The DAC has been concerned with corruption for over a decade, with work undertaken on strengthening donors’ efforts in aid-funded procurement in particular. However, a 2003 GOVNET report concluded that donors had made little progress in addressing corruption in the field. Limited capacity, competing priorities and piecemeal approaches constrained any strategic impact at the field level, beyond one or two well known small-scale examples.


At the same time, the context in which donors operate has changed. Donor-driven perspectives have given way to approaches that place donors in a role that supports developing countries’ own anticorruption  efforts. International co-operation and understanding of corruption have advanced, with a number of initiatives promoting more coherent frameworks for addressing corruption. And the prospects of very significant increases of aid—possibly an additional $50 billion per year by 2010 and beyond have raised the stakes for both donors and partner countries. Stronger governance and anti-corruption provisions, accountability and financial management capacity will be needed both by recipients and donors.


Principles for Donor Action on Anti-Corruption
In response to these developments, a Partnership Forum on Improving Donor Effectiveness in Combating Corruption took place in December 2004. Draft Principles for Donor Action in Anti- Corruption were developed and subsequently endorsed by the GOVNET. A survey conducted in ten developing countries (Bangladesh, Georgia, Kosovo - Serbia and Montenegro, Mozambique, Nicaragua, Nigeria, Tanzania, Uganda, Vietnam and Zambia), as well as presentations to donor communities, partner countries and civil society representatives, revealed strong support for the draft Principles. The overriding emerging conclusion was that the draft Principles reflected best practice and that their widespread application would enhance donor effectiveness in combating corruption. The draft Principles were given final endorsement by the DAC at their 22 September 2006 meeting.

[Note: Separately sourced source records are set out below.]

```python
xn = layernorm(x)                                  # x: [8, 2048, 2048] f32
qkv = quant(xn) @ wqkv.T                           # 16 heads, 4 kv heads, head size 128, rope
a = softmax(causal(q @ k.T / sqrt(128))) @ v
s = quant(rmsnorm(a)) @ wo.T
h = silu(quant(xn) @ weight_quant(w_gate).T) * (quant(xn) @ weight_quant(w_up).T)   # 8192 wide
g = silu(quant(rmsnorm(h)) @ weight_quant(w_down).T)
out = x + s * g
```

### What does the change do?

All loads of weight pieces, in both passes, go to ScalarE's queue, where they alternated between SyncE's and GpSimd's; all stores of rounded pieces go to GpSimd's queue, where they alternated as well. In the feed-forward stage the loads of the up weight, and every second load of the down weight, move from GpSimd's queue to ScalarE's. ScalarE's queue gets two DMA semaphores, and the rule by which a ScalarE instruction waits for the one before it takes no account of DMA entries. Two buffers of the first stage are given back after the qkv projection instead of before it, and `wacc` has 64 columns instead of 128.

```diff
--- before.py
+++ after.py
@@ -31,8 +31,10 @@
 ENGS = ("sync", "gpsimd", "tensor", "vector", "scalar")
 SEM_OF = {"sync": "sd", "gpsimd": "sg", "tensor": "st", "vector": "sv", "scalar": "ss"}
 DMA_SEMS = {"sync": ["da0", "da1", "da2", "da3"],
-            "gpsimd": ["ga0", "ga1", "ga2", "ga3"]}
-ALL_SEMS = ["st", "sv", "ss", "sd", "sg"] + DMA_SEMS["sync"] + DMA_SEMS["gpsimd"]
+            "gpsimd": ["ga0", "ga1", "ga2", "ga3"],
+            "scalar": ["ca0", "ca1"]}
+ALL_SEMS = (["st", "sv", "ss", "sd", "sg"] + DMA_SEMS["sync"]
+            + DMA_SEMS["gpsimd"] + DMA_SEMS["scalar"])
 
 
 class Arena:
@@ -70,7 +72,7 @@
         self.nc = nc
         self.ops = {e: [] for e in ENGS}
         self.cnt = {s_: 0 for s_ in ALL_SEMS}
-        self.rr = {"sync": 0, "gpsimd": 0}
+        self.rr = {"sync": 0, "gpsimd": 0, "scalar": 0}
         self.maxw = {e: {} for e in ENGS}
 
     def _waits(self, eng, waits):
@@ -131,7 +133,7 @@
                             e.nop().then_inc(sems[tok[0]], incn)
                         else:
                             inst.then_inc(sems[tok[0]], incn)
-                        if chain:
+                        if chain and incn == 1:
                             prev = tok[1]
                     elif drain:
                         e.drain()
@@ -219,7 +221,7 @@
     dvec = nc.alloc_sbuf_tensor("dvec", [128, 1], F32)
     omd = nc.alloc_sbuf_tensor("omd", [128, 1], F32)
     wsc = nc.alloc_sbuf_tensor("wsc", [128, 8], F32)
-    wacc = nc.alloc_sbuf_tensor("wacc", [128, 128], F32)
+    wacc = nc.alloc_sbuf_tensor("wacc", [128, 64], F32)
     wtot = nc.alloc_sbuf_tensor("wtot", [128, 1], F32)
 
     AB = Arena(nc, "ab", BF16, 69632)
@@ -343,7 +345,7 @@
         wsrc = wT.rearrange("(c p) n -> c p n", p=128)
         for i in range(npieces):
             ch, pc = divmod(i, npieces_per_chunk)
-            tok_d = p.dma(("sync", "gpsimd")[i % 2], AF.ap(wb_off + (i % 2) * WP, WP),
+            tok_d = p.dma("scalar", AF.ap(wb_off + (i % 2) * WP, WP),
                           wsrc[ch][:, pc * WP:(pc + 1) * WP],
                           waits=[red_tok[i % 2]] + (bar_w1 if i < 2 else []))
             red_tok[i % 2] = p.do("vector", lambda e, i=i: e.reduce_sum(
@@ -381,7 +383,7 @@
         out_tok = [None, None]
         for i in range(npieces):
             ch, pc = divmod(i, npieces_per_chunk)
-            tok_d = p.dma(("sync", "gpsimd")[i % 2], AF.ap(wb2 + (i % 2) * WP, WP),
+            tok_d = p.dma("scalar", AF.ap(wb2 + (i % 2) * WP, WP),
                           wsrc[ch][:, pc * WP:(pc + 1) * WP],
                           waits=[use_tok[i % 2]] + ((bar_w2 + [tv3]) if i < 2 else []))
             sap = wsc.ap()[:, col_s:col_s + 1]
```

The Principles embrace the key areas and activities where donors should work together on anticorruption. They emphasise the need to support and strengthen the capacity of civil society, and underline the need for OECD donors to undertake work in their own countries on areas such as repatriation of assets, money laundering, and the ratification and implementation of the United Nations Convention against Corruption.


Making use of the Principles
The Principles constitute basic guidelines and orientations to improve collective donor action in the fight against corruption. They serve as stand-alone policy guidance as well as complementing the GOVNET Policy Paper on Anti-Corruption, which sets out opportunities for collective action in a number of areas where a concerted approach seems essential if the multiple risks associated with corruption are to be successfully managed.

 

Donor agencies are invited to use the Principles to inform the design of anti-corruption policies and as a diagnostic tool for governance assessment work on the ground. The first DAC-led anti-corruption and governance assessment mission to Cameroon in July 2006 demonstrated that the Principles can be used to remind donors of the need to work on both the ’demand’ and ’supply’ sides of corruption. It is expected that as more of these joint assessments are piloted in partner countries, the Principles will be used as common guidance and as a basis for dialogue with other stakeholders.

 

Principle No. 1 
Collectively foster, follow and fit into the local vision

Meeting the MDGs requires, inter alia, the resolve to fight corruption and to meet commitments agreed in relevant international and regional conventions including the UN Convention Against Corruption (UNCAC)and the recommendations of the Financial Action Task Force (FATF) on antimoney laundering. Whenever feasible, these endeavors should be led by the host government.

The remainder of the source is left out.